Canadian business groups, including the Canadian Chamber of Commerce, have retracted their statement about how many Canadians would be affected by proposed changes to capital gains tax.
According to Bloomberg, one in five companies, not individuals, would now be directly impacted.
When an asset is sold for more than its original purchase price, the difference between the selling and purchase prices is considered a capital gain.
These gains are typically subject to taxation, although the rate and rules vary depending on the type of asset, how long it was held, and the individual's tax jurisdiction.
The clarification was issued in response to questions raised about the initial assertion, which implied a more widespread impact on Canadians.
Proposed Changes To Capital Gain Tax
The federal budget, spearheaded by Prime Minister Justin Trudeau and Finance Minister Chrystia Freeland, outlines a plan to increase the inclusion rate on capital gains above $250,000 for individuals, making a more significant portion of their gains taxable.

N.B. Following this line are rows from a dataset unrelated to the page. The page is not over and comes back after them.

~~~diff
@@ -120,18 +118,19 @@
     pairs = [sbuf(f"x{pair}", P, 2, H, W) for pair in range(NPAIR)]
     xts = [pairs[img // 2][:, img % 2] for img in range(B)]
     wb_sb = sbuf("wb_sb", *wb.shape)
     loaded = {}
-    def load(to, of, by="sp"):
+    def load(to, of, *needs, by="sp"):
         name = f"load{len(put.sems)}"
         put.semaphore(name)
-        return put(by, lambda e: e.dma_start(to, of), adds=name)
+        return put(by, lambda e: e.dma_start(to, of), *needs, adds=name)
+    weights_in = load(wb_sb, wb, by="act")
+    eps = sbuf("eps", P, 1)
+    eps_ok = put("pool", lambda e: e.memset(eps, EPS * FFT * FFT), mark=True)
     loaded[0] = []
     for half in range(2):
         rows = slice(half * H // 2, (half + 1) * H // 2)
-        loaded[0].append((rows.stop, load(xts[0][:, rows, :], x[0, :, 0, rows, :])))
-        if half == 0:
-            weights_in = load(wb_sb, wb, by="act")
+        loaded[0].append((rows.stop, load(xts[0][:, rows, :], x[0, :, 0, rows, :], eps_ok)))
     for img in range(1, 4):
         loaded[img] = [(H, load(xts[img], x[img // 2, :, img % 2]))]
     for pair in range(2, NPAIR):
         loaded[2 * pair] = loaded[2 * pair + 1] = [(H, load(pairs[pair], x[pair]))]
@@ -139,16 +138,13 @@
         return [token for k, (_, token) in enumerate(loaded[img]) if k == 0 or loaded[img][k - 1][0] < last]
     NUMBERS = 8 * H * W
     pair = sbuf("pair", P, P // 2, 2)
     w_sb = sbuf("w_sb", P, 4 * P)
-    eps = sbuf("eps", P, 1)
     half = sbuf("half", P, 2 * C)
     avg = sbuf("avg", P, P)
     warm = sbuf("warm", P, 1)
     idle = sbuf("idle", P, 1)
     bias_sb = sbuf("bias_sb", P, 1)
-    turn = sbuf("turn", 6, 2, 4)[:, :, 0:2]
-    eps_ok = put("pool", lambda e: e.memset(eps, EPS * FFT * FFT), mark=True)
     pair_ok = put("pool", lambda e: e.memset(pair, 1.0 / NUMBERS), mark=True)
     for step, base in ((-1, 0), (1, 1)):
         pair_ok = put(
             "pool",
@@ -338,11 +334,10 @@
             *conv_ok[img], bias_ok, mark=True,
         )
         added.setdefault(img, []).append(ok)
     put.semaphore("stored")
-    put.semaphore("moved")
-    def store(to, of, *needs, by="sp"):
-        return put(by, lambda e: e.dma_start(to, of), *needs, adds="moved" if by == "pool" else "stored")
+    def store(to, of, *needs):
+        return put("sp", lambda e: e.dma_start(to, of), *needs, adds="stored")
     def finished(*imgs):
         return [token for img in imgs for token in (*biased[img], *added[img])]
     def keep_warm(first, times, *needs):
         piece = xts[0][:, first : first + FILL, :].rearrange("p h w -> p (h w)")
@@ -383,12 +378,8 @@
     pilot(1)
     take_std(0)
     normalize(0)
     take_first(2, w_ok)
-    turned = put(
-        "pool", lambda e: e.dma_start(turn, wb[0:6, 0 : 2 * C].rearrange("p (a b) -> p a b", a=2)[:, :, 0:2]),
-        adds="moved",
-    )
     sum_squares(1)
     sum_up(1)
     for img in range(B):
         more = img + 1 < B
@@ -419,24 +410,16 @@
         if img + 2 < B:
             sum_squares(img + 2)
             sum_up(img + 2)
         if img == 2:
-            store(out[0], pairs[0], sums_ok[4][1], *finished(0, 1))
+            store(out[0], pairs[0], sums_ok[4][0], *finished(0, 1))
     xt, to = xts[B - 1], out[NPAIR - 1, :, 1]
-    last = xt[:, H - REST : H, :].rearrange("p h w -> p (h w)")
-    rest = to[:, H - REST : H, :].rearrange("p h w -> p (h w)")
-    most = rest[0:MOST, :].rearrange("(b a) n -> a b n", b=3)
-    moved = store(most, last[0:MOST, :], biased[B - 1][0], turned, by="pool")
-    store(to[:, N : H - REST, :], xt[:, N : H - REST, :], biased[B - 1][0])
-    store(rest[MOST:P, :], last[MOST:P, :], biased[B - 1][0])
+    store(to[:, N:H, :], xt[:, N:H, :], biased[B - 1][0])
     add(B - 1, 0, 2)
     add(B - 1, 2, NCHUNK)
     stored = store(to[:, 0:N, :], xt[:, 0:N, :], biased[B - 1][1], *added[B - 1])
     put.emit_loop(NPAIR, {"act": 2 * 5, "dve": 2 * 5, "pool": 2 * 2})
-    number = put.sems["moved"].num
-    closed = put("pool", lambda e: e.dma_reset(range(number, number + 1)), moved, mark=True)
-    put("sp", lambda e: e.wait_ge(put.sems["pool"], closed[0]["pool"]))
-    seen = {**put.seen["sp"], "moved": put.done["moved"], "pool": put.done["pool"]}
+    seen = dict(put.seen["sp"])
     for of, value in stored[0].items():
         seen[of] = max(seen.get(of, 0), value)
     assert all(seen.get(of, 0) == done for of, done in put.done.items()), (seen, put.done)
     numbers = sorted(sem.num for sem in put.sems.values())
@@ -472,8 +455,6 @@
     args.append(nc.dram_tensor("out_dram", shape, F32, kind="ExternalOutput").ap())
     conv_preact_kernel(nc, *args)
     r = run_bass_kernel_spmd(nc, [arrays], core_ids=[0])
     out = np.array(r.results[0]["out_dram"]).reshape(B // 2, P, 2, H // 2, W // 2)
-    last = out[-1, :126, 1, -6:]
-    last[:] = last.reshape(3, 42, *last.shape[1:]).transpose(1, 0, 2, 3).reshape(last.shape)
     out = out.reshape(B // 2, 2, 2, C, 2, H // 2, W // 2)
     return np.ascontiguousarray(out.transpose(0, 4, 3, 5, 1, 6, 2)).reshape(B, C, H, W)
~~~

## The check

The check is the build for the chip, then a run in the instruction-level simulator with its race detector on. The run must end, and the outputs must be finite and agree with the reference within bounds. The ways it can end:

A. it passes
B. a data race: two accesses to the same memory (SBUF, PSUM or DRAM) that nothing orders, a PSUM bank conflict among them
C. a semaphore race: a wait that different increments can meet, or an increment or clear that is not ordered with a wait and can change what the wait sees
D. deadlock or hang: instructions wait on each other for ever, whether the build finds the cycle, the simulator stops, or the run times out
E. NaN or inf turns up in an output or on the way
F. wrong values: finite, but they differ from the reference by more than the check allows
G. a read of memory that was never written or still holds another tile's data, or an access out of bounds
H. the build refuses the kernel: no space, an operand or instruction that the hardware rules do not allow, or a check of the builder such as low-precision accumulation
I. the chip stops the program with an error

Additionally, there is a proposal to apply this new inclusion rate to all capital gains corporations realize.
Some argue that it is unfair because it targets a smaller portion of the population with higher incomes or significant investments, potentially burdening them with higher taxes.
VCPost earlier reported that Doctors in Canada are raising concerns over the changes to capital gains taxes, which could negatively impact their retirement savings in the future.
However, others also argue that it is fair to ask wealthier individuals and corporations to contribute more in taxes.